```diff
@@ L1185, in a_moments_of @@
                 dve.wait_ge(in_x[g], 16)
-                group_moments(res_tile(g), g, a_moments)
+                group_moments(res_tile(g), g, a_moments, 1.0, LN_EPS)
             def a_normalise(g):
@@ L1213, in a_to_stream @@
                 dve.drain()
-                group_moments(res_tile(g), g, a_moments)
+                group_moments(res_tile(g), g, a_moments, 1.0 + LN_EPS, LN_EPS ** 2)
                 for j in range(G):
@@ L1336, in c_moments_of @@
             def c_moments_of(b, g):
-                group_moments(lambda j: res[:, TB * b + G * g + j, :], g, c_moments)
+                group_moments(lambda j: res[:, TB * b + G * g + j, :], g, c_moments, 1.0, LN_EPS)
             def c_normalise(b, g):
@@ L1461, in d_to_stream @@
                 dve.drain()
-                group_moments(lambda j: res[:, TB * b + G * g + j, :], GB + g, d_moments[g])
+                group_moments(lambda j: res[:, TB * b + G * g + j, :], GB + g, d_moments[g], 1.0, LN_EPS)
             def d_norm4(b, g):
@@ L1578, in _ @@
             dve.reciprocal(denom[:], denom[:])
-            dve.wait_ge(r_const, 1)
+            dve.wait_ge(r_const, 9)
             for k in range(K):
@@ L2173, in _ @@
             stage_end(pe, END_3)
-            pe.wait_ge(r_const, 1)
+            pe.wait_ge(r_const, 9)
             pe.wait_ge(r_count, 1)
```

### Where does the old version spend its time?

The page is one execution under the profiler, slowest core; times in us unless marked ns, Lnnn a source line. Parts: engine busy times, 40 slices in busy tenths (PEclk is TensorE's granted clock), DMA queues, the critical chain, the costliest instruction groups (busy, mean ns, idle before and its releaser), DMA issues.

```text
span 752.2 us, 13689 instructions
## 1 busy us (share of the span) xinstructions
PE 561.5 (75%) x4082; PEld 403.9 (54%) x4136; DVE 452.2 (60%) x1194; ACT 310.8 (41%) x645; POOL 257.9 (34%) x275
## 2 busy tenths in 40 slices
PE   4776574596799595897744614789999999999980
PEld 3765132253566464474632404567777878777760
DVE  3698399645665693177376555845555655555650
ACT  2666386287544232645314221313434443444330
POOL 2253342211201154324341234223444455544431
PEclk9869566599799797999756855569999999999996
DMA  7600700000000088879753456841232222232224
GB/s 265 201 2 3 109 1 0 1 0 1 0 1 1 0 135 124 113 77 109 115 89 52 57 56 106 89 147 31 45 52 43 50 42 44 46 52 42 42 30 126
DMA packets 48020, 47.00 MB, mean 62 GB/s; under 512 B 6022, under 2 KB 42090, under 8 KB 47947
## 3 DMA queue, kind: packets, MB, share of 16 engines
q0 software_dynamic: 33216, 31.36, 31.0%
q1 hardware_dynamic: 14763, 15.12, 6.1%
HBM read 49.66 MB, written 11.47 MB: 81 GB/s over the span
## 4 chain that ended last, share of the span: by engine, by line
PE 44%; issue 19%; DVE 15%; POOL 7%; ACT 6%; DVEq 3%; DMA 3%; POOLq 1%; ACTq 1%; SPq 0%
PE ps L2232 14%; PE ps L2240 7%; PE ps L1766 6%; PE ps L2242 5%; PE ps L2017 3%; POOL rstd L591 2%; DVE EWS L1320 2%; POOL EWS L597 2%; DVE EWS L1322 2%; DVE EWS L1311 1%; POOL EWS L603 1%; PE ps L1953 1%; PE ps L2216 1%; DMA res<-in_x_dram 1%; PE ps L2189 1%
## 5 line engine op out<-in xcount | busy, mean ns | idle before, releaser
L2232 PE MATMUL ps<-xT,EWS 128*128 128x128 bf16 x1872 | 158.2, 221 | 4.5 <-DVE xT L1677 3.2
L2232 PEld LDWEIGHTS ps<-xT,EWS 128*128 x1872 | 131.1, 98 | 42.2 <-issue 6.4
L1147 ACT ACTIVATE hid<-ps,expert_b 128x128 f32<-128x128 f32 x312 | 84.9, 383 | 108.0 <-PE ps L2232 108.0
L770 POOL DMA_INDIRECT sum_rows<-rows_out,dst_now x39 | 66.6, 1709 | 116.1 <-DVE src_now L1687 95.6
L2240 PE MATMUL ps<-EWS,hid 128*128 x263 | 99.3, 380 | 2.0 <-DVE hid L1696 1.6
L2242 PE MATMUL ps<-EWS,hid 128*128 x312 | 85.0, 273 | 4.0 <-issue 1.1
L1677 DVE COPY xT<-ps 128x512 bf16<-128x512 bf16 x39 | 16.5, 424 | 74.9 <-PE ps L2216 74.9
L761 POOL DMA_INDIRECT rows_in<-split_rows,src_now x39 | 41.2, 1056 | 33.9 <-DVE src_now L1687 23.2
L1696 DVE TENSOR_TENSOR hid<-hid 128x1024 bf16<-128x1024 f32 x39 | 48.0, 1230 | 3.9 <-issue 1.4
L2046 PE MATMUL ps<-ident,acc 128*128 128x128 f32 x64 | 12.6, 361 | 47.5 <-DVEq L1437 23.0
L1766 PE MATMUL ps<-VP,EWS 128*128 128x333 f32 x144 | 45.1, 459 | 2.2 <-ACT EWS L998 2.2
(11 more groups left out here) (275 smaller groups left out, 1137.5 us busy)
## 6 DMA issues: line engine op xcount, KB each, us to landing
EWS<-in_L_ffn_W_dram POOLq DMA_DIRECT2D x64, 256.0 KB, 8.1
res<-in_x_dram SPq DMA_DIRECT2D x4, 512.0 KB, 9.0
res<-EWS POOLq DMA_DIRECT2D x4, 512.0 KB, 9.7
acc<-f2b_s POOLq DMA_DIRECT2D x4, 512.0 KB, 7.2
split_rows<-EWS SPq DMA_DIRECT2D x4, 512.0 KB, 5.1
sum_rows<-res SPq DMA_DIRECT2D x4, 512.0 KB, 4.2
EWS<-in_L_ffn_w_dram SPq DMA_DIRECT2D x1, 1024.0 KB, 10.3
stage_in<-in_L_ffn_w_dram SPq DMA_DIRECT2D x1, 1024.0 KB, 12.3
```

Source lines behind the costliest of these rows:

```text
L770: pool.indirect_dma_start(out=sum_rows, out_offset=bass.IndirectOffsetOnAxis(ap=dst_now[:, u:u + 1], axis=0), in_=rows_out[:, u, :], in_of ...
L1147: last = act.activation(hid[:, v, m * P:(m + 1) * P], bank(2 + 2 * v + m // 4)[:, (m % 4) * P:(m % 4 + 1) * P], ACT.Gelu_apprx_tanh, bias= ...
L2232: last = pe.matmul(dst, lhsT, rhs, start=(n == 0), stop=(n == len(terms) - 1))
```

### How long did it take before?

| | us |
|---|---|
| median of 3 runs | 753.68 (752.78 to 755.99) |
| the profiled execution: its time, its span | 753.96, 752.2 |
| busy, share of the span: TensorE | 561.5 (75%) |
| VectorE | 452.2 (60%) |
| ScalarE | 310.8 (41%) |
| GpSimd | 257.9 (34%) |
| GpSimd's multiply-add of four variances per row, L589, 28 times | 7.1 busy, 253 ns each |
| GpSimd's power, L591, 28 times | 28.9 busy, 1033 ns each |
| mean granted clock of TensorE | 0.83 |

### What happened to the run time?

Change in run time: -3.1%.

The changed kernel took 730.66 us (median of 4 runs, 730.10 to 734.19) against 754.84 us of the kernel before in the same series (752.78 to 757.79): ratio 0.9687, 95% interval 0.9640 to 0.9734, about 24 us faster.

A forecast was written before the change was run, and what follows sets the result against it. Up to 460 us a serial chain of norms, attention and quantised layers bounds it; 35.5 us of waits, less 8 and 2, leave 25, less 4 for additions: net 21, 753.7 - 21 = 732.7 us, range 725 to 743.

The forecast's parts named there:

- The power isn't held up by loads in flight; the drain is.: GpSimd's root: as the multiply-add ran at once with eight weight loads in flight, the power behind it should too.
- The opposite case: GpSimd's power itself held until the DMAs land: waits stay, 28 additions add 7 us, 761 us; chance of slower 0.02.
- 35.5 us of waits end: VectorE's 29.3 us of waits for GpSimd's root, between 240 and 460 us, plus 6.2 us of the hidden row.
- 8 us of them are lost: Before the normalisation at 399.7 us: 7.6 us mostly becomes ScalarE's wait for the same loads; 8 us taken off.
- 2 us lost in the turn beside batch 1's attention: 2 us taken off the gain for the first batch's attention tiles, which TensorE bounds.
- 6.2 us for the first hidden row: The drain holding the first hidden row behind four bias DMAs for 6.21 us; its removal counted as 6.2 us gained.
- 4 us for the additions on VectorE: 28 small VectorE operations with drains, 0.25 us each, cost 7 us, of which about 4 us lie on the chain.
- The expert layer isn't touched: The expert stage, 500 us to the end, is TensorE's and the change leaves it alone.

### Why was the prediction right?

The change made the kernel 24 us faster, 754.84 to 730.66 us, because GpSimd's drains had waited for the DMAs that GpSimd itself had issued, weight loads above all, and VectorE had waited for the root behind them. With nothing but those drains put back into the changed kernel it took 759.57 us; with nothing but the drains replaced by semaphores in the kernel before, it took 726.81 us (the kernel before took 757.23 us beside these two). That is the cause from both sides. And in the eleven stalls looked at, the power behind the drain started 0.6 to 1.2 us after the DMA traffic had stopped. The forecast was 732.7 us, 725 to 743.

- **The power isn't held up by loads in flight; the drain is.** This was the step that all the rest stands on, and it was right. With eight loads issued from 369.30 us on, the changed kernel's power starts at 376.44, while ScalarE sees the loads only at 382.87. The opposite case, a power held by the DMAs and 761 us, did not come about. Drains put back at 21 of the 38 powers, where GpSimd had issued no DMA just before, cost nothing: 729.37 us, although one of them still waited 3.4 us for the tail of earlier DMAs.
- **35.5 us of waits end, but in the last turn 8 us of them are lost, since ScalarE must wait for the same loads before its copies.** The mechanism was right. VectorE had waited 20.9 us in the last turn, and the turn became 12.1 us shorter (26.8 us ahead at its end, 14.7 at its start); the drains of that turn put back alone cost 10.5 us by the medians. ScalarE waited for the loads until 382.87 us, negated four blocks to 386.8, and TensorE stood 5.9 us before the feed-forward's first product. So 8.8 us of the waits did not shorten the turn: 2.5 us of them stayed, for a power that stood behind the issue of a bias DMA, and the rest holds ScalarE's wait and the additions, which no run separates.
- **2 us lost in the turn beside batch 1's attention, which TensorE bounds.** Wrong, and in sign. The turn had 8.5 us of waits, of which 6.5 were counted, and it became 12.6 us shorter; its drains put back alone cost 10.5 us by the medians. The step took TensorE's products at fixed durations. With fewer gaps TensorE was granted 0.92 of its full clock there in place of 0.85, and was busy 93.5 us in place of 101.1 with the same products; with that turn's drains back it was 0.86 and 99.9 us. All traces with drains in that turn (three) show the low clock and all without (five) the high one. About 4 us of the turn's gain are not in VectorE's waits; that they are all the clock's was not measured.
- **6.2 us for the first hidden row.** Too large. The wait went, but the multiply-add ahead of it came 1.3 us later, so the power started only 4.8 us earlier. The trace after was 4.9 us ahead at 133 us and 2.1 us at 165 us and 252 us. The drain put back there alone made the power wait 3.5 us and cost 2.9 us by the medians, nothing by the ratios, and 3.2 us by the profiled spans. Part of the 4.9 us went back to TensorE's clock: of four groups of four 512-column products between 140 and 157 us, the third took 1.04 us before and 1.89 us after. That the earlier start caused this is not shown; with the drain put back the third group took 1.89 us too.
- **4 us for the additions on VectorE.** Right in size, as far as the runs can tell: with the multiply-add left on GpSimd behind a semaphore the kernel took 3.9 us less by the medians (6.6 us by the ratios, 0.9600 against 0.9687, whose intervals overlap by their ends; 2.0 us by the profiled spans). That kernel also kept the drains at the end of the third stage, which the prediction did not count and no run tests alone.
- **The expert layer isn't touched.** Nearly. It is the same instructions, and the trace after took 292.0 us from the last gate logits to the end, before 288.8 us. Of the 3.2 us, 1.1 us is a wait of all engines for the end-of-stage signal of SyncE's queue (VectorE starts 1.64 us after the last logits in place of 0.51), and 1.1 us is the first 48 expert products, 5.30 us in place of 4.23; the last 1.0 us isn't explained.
━━━
- What the task requires:
Report each line of the data that includes the string "POOLq".

- Your solution:
PE 44%; issue 19%; DVE 15%; POOL 7%; ACT 6%; DVEq 3%; DMA 3%; POOLq 1%; ACTq 1%; SPq 0%
EWS<-in_L_ffn_W_dram POOLq DMA_DIRECT2D x64, 256.0 KB, 8.1
res<-EWS POOLq DMA_DIRECT2D x4, 512.0 KB, 9.7
acc<-f2b_s POOLq DMA_DIRECT2D x4, 512.0 KB, 7.2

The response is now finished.